时间不止,我珍视的一些东西总随它慢慢淡去,但我也会尽力地将他们留下来,像在流水中使劲儿抓着,便觉得满足。
我曾时常在空闲的时候翻看一本画册,慢慢地翻,细细地看。每看一遍,它所画的都在我的记忆中又加深一次——起初,只是浅浅地留下一层,后来便是刻的,到现在,即使不再翻开它看,画儿上的东西也像印上了似的,总能轻易地回想起来。
这画儿里也没有什么特别的东西,画工也并不十分精湛,并且,也不是我画的。

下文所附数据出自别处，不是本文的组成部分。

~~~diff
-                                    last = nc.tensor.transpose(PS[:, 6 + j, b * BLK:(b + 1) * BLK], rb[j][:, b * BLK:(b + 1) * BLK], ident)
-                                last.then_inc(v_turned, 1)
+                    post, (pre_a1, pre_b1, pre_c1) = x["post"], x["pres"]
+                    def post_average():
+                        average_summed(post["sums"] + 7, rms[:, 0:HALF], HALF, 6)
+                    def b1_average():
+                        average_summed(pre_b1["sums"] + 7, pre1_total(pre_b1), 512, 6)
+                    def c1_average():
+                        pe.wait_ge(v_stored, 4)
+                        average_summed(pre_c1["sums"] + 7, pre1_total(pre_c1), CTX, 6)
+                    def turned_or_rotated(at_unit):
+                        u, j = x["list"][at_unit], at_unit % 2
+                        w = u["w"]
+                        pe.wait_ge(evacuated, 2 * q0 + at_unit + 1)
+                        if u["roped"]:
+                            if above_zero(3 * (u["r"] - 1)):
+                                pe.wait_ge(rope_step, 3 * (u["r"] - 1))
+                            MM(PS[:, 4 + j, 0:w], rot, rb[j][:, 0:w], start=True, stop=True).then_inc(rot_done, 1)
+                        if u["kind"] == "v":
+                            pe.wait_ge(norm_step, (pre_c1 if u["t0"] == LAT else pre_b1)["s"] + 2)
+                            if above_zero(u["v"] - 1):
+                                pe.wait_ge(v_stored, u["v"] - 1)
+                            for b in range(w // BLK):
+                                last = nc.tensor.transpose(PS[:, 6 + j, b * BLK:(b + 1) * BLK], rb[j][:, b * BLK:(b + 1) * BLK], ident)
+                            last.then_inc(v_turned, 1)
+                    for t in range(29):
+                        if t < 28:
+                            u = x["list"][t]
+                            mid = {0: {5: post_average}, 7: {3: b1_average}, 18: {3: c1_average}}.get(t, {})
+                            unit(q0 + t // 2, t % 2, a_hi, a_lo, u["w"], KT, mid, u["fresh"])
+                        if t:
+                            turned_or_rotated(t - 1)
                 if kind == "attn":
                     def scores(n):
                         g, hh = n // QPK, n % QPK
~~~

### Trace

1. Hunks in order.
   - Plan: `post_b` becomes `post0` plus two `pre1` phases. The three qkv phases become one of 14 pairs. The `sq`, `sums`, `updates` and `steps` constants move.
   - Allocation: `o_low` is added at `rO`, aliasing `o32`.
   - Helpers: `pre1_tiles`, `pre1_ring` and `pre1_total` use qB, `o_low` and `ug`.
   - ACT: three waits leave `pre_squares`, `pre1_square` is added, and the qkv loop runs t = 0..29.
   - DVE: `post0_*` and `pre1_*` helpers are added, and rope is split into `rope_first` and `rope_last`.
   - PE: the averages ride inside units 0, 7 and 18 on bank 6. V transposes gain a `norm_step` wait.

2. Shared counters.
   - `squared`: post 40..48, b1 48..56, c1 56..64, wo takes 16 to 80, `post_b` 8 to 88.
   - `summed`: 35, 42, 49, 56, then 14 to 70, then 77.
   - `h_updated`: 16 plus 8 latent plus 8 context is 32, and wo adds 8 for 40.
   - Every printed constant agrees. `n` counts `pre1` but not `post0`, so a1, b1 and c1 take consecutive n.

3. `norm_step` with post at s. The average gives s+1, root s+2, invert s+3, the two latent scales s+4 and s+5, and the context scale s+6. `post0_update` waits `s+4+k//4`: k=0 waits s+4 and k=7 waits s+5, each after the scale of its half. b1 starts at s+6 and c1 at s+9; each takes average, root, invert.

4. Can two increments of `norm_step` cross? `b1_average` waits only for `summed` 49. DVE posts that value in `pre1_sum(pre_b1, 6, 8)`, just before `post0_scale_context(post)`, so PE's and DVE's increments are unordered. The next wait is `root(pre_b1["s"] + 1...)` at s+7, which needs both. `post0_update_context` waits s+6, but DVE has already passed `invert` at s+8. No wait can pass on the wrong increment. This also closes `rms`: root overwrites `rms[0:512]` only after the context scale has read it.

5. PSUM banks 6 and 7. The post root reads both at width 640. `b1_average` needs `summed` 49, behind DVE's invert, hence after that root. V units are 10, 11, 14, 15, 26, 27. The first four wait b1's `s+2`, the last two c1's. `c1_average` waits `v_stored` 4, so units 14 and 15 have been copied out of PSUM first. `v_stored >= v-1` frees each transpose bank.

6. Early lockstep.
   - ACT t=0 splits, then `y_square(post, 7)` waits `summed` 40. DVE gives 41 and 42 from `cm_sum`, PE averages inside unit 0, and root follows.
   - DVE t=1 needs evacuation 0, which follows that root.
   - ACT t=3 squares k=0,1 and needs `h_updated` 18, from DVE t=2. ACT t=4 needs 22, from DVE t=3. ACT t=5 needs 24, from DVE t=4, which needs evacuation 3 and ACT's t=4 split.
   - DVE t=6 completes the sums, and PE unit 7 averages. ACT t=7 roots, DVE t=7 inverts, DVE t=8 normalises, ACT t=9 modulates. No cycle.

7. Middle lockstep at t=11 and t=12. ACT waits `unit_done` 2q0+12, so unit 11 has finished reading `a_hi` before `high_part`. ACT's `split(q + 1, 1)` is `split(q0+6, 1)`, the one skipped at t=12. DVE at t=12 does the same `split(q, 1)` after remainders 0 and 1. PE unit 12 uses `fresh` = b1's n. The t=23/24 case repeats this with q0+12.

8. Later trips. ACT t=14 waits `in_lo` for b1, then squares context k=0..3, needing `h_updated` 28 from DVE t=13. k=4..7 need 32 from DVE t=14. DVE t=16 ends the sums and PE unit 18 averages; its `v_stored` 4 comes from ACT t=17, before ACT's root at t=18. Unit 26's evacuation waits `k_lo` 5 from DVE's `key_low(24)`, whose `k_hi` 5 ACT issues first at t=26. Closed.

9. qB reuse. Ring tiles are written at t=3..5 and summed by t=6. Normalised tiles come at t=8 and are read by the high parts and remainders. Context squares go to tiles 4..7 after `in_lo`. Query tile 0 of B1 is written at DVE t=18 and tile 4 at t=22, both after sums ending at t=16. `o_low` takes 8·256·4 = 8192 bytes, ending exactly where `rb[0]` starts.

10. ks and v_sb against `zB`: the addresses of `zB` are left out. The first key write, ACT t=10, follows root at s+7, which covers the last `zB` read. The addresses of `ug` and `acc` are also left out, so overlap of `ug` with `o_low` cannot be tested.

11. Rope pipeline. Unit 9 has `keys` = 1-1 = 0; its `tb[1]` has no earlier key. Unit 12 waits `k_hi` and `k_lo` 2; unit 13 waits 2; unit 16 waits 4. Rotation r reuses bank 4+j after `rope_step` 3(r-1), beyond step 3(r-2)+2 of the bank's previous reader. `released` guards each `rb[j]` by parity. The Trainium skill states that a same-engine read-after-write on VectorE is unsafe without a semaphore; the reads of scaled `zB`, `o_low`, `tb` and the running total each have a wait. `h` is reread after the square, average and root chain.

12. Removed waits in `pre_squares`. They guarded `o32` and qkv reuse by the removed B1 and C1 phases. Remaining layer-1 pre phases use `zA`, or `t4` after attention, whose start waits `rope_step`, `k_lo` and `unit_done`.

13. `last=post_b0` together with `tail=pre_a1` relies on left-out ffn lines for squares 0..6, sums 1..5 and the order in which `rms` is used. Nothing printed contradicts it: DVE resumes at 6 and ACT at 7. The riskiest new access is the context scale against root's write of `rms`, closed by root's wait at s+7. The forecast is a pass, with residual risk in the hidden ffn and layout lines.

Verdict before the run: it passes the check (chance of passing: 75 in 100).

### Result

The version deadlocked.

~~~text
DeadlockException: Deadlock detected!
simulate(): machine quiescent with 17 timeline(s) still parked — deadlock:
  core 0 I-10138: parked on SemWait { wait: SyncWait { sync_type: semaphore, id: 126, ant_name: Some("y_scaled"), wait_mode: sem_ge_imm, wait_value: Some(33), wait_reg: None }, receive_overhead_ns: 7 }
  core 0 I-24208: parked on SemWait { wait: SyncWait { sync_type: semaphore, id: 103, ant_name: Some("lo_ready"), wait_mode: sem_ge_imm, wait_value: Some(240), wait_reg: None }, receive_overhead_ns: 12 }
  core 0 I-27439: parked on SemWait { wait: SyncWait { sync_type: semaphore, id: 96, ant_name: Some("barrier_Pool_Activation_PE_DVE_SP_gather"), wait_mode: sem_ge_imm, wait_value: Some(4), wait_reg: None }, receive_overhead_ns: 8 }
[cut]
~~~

我珍惜它,因为它是一个即使面临激烈竞争的孩童最后的“童年回忆”,是一个远行的人留给小妹妹的唯一的念想。
东风吹来的时候,春天正信步走来的时候,我有N时会看着成排成排的柳、成片成片的樟树发呆,愣在一个地方动也不动。这时妈妈便叫我一声,我才继续干接下来的事情。画册里常画着树,也不是针对性的某种树,它只是树,像春天时嫩嫩的新绿正冒出来的感觉。我看着那些柳啊,樟树啊,就莫名地生出一种亲切的感觉。
我想这也是一种回忆吧,于是它便更让我难忘了。
炎日当头的时候,我有时候会去看看荷塘,粉粉嫩嫩的花还总爱被荷叶遮上几块,看也看不完全;难得看见一朵全露着的,花尖不知怎么的,总爱枯上一块,显出一点萎掉的黄色。
画儿上可不是这样的,我不禁又想起来了——就是这样一次次,一次次地叠上去,那几年,总是如此,看什么都能想起有一张小小的纸上描摹的故事。近几年好了许多,可还是没有忘记。
秋天也是,冬天也是,四季多少轮回,也终没有磨灭了那个美好的印象。一个闲暇的午后,有一个大姑娘和一个小女孩在画画,她们把画好的作品都放在一本画册里。这便是我始终抓着不放的东西,在紧绷的生活里我一点滋味。
“是两扇门合起来成一个爱心,还是两扇门上各一个爱心?”
即使是几句话我也还记着,把它们都留在我的记忆里。现在翻开也还留着的,两扇门上各一半的爱心。